ECLI:NL:RBDHA:2025:7483
Rechtbank Den Haag
- Voorlopige voorziening
- Rechtspraak.nl
Afwijzing verzoek om voorlopige voorziening en beroep inzake verblijfsvergunning voor zelfstandige arbeid
In deze zaak heeft verzoeker een verblijfsvergunning aangevraagd voor het verrichten van arbeid als zelfstandige. Het primaire besluit van 15 maart 2024, waarbij deze aanvraag werd afgewezen, leidde tot bezwaar van verzoeker. De minister van Asiel en Migratie verklaarde het bezwaar echter niet-ontvankelijk met het besluit van 31 januari 2025. Verzoeker heeft hiertegen beroep ingesteld en verzocht om een voorlopige voorziening. De voorzieningenrechter heeft het verzoek op 7 februari 2025 behandeld, maar de zitting werd aangehouden omdat verzoeker geen tolk had en rechtskundige bijstand wilde inschakelen. De behandeling werd voortgezet op 6 maart 2025, waarbij de voorzieningenrechter concludeerde dat nader onderzoek niet nodig was en uitspraak deed op zowel het verzoek om voorlopige voorziening als het beroep. De voorzieningenrechter oordeelde dat het bezwaar van verzoeker niet-ontvankelijk was, omdat de schriftelijke machtiging die nodig was om het bezwaar in te dienen niet was overgelegd.

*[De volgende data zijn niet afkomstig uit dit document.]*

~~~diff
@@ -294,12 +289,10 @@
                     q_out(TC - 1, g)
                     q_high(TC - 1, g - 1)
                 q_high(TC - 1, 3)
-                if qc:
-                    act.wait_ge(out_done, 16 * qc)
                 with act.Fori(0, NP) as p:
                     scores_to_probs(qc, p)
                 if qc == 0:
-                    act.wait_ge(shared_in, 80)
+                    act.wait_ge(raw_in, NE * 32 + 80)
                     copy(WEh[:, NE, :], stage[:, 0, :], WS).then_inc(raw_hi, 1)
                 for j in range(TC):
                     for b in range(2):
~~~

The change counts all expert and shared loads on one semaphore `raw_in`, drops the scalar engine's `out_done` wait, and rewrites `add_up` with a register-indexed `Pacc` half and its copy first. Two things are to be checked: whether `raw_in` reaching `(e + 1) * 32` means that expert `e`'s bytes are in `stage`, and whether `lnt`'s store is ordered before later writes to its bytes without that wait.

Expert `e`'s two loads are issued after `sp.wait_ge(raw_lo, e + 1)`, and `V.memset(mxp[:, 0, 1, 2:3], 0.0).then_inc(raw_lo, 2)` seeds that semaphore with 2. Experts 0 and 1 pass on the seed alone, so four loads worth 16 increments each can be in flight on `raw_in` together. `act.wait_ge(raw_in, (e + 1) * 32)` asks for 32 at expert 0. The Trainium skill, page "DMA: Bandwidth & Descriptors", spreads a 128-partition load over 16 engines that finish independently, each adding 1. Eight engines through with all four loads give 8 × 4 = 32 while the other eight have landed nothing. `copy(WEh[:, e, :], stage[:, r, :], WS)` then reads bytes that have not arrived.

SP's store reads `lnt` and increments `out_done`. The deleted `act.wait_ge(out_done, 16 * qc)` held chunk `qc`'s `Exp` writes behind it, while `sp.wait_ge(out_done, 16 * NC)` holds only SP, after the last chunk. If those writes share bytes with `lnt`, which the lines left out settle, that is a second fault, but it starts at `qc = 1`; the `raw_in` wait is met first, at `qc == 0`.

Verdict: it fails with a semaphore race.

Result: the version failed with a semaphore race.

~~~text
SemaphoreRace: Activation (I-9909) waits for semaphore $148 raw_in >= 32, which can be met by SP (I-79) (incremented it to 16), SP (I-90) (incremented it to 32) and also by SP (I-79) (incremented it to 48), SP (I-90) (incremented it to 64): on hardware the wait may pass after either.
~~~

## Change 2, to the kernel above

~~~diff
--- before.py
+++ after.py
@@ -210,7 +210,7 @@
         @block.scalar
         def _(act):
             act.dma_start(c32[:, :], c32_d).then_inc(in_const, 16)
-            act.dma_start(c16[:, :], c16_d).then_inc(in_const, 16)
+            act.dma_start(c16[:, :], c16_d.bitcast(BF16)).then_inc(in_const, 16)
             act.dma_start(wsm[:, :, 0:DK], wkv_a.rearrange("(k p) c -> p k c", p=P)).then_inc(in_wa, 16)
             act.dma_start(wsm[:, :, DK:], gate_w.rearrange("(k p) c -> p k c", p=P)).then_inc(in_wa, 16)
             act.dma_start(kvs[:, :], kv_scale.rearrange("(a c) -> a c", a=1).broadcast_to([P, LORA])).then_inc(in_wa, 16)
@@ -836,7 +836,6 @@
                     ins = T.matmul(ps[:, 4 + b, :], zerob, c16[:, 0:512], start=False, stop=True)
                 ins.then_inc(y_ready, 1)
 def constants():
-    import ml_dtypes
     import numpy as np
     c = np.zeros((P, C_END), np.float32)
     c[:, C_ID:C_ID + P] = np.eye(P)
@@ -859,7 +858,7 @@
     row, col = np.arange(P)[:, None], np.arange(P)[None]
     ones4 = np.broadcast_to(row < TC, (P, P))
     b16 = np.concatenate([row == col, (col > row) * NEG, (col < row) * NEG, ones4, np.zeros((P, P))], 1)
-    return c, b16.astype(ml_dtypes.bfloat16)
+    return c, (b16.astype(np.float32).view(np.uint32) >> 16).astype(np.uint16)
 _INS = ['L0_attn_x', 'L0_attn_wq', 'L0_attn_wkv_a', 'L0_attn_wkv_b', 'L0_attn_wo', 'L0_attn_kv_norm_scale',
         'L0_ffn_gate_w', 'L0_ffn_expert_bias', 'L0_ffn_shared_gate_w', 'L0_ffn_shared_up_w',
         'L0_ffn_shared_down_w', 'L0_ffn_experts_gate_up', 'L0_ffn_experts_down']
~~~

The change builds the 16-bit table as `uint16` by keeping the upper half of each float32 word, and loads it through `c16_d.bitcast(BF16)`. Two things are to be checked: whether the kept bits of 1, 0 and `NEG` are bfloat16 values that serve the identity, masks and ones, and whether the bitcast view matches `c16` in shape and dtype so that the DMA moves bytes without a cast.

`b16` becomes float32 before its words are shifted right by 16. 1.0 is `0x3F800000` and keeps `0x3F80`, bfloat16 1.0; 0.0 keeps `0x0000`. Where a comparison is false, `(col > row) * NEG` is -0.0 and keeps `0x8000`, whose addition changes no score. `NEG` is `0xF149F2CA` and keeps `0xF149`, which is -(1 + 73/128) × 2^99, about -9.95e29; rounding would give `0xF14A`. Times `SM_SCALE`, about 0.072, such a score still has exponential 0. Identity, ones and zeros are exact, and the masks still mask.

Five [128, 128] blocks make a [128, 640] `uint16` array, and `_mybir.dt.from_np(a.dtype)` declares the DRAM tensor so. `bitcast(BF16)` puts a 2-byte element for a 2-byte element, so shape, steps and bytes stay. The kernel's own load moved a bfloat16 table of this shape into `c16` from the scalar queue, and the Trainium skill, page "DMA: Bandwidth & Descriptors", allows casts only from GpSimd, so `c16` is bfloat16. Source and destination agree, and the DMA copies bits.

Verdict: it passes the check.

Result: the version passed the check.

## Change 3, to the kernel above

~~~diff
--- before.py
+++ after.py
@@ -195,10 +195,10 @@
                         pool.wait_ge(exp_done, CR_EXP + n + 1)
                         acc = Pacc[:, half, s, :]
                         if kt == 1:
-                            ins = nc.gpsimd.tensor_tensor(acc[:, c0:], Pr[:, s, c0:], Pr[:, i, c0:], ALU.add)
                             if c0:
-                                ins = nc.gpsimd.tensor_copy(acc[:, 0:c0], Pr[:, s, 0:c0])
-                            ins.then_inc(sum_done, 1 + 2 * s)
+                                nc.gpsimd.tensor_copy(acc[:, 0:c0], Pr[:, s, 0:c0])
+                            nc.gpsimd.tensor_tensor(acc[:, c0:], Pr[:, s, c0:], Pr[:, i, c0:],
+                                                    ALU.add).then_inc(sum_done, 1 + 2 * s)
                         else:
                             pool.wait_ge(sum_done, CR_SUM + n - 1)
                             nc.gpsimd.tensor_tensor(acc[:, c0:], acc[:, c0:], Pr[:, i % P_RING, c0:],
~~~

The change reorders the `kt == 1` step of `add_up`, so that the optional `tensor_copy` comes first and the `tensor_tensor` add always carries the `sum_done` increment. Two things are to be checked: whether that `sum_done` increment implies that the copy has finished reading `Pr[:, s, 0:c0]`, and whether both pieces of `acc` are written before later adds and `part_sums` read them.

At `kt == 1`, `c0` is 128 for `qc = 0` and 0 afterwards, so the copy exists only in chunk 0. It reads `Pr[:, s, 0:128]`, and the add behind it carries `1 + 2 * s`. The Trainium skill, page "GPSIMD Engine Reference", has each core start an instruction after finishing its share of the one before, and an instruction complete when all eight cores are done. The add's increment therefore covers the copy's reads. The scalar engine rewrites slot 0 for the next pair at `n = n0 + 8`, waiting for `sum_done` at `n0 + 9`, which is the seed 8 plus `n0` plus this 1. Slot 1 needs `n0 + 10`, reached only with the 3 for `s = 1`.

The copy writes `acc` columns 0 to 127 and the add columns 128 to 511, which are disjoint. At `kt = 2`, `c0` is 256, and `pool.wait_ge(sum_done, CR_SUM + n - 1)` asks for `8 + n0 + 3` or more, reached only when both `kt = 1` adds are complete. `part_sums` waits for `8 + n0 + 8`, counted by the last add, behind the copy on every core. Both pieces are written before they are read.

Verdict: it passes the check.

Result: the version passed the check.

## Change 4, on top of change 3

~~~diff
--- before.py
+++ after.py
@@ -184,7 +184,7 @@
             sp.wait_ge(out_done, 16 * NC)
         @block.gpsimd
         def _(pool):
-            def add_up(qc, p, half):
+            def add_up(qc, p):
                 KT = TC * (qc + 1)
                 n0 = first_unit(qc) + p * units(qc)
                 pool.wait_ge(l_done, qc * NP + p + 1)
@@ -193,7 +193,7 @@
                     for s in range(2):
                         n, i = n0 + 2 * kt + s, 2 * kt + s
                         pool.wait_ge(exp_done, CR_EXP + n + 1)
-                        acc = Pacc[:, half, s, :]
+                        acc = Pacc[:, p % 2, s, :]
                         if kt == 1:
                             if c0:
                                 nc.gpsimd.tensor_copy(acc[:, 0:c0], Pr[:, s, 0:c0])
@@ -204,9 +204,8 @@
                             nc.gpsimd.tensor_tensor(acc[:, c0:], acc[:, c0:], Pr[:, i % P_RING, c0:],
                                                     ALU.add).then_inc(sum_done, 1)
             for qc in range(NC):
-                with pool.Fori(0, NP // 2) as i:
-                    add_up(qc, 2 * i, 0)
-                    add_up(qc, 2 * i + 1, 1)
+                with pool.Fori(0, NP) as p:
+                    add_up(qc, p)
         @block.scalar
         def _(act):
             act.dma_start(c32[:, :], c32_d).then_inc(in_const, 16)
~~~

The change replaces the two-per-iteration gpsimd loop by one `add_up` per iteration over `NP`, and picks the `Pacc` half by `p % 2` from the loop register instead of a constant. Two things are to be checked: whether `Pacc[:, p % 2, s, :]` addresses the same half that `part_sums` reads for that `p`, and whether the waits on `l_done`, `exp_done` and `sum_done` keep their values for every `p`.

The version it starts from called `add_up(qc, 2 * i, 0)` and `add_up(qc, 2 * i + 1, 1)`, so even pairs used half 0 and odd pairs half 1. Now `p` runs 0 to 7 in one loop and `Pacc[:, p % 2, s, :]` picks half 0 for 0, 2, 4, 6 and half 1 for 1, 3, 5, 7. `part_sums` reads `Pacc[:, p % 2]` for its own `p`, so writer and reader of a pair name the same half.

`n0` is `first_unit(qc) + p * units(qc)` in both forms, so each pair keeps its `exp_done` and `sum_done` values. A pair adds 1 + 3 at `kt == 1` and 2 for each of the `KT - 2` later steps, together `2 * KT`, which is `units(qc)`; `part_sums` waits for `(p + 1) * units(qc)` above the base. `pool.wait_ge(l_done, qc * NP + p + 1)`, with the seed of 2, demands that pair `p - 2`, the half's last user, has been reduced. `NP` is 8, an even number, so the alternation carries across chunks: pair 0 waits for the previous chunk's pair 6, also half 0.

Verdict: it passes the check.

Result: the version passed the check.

Verzoeker had wel een kopie van een machtiging overgelegd, maar de voorzieningenrechter stelde vast dat deze niet in het dossier van verweerder was opgenomen. De voorzieningenrechter concludeerde dat verzoeker niet had aangetoond dat de machtiging was verzonden en dat het bezwaar terecht niet-ontvankelijk was verklaard. Het beroep werd ongegrond verklaard, en het verzoek om voorlopige voorziening werd afgewezen. Verzoeker kreeg geen griffierecht terug en geen vergoeding van proceskosten.